Data section:
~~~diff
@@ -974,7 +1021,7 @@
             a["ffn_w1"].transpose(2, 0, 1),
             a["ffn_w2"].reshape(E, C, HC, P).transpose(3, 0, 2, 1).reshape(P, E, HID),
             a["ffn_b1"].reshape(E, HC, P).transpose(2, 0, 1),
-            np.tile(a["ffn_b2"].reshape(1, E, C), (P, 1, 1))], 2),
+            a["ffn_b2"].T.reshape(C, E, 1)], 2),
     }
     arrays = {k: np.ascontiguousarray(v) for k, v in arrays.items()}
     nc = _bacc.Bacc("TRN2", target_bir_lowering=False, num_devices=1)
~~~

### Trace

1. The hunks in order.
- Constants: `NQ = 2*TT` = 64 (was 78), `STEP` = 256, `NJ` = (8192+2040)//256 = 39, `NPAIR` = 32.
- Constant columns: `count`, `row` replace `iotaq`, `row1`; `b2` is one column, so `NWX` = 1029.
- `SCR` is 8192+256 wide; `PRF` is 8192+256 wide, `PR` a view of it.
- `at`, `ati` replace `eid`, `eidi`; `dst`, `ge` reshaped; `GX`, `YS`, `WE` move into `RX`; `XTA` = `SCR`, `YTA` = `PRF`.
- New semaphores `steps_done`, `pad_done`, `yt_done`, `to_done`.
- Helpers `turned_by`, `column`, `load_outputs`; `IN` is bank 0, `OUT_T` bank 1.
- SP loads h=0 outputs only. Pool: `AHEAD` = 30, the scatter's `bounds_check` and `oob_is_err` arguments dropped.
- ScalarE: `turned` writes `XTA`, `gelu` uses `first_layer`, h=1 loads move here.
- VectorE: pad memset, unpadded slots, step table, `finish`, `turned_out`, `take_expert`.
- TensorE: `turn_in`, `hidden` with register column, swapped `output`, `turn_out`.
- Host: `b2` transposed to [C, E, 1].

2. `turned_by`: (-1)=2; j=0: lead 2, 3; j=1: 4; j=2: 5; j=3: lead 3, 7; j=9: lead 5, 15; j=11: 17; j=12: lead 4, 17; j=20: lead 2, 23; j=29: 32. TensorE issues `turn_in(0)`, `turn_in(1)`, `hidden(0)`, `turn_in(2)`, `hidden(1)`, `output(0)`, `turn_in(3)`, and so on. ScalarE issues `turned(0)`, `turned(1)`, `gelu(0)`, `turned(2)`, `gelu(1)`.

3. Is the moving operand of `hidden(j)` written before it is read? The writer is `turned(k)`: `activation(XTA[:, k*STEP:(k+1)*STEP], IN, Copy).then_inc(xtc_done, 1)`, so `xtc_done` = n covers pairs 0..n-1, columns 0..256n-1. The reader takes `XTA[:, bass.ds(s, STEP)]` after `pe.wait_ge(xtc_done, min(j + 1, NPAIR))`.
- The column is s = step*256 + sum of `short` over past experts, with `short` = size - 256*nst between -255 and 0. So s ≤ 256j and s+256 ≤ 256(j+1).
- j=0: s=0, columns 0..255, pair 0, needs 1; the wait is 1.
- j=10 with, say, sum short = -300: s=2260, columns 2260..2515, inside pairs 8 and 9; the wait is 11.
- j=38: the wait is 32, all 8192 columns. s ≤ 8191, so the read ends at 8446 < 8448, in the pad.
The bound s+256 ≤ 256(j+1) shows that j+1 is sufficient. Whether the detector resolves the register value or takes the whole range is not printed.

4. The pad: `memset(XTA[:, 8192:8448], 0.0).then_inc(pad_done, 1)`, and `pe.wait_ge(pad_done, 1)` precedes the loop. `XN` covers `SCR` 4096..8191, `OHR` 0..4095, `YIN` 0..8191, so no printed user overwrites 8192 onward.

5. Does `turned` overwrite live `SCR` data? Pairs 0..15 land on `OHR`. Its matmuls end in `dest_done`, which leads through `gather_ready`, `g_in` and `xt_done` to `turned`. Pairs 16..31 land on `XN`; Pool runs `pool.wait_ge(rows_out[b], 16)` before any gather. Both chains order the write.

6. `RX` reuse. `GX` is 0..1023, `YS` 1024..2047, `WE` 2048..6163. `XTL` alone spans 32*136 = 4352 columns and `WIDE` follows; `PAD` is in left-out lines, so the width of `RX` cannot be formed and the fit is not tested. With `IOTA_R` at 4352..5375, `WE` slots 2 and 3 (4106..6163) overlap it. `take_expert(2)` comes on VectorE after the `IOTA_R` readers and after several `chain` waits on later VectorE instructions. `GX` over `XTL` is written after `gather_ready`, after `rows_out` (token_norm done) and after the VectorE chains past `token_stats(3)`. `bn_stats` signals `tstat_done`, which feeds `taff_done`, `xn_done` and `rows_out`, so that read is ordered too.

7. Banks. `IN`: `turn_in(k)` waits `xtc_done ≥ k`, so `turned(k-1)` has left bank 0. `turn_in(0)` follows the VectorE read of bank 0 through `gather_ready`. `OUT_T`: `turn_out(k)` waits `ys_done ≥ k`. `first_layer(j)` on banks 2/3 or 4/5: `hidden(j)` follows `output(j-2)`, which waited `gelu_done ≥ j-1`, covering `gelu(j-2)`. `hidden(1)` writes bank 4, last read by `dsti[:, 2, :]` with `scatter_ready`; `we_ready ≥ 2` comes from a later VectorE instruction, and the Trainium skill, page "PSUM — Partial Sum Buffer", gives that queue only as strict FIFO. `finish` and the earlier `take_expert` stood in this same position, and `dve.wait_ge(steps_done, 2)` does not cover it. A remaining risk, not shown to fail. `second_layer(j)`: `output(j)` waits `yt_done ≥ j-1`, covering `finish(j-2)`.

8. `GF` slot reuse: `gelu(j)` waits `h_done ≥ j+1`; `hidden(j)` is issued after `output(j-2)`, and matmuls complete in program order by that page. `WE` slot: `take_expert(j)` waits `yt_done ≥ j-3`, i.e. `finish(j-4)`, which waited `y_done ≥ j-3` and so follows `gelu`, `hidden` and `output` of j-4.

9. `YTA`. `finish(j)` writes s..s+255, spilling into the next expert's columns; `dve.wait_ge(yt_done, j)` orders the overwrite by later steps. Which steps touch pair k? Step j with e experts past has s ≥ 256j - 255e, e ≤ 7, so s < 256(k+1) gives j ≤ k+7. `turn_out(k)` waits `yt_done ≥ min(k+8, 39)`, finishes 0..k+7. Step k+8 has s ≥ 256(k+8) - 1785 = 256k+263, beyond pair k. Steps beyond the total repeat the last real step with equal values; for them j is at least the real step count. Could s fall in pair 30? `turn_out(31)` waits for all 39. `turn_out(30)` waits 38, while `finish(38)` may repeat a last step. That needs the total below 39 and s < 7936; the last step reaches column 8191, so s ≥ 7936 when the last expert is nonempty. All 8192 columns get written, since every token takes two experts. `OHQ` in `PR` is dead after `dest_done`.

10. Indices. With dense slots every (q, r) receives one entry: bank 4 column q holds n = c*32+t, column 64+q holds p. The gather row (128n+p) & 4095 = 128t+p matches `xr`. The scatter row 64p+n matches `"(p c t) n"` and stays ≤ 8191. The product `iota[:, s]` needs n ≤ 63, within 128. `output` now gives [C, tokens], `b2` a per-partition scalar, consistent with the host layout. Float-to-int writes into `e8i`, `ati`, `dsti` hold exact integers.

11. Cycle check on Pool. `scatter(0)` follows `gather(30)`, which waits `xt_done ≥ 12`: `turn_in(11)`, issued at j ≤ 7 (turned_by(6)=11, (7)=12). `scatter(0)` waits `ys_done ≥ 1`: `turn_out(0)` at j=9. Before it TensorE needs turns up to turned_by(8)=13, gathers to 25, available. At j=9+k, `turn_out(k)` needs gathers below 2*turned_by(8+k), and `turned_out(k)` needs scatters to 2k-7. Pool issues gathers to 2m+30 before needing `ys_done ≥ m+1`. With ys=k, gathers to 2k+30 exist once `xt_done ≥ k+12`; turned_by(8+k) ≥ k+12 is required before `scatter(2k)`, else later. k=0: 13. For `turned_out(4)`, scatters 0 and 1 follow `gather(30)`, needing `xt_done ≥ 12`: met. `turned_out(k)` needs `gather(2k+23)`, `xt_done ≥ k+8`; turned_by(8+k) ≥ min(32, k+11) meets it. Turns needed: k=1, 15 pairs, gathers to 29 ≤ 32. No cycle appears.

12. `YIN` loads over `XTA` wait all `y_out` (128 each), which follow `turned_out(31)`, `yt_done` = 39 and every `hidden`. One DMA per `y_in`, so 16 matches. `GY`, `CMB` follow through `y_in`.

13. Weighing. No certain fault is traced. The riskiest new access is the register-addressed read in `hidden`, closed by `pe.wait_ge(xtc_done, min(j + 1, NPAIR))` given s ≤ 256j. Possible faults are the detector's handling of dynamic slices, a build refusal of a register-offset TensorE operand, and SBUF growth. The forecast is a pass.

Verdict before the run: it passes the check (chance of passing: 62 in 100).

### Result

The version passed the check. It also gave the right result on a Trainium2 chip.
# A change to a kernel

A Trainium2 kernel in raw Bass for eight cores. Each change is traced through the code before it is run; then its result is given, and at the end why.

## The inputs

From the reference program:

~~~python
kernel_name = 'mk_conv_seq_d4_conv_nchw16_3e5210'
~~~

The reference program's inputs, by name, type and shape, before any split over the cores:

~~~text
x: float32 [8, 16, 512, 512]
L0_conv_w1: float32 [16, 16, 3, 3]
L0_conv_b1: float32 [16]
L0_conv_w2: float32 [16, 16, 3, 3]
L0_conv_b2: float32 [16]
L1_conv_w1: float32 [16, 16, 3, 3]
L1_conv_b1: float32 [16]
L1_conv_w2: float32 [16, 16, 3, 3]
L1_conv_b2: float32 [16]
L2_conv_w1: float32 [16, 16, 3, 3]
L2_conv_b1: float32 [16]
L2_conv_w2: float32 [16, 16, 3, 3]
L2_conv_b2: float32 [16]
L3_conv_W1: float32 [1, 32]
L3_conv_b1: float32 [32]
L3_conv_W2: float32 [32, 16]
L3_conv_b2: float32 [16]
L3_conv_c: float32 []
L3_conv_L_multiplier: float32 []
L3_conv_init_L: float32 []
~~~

Work instruction:
Taking the records above, retype every line from the one with "The bound s+256" down to the one with "overwrites 8192 onward.", exactly and with nothing else.

Task response:
The bound s+256 ≤ 256(j+1) shows that j+1 is sufficient. Whether the detector resolves the register value or takes the whole range is not printed.

4. The pad: `memset(XTA[:, 8192:8448], 0.0).then_inc(pad_done, 1)`, and `pe.wait_ge(pad_done, 1)` precedes the loop. `XN` covers `SCR` 4096..8191, `OHR` 0..4095, `YIN` 0..8191, so no printed user overwrites 8192 onward.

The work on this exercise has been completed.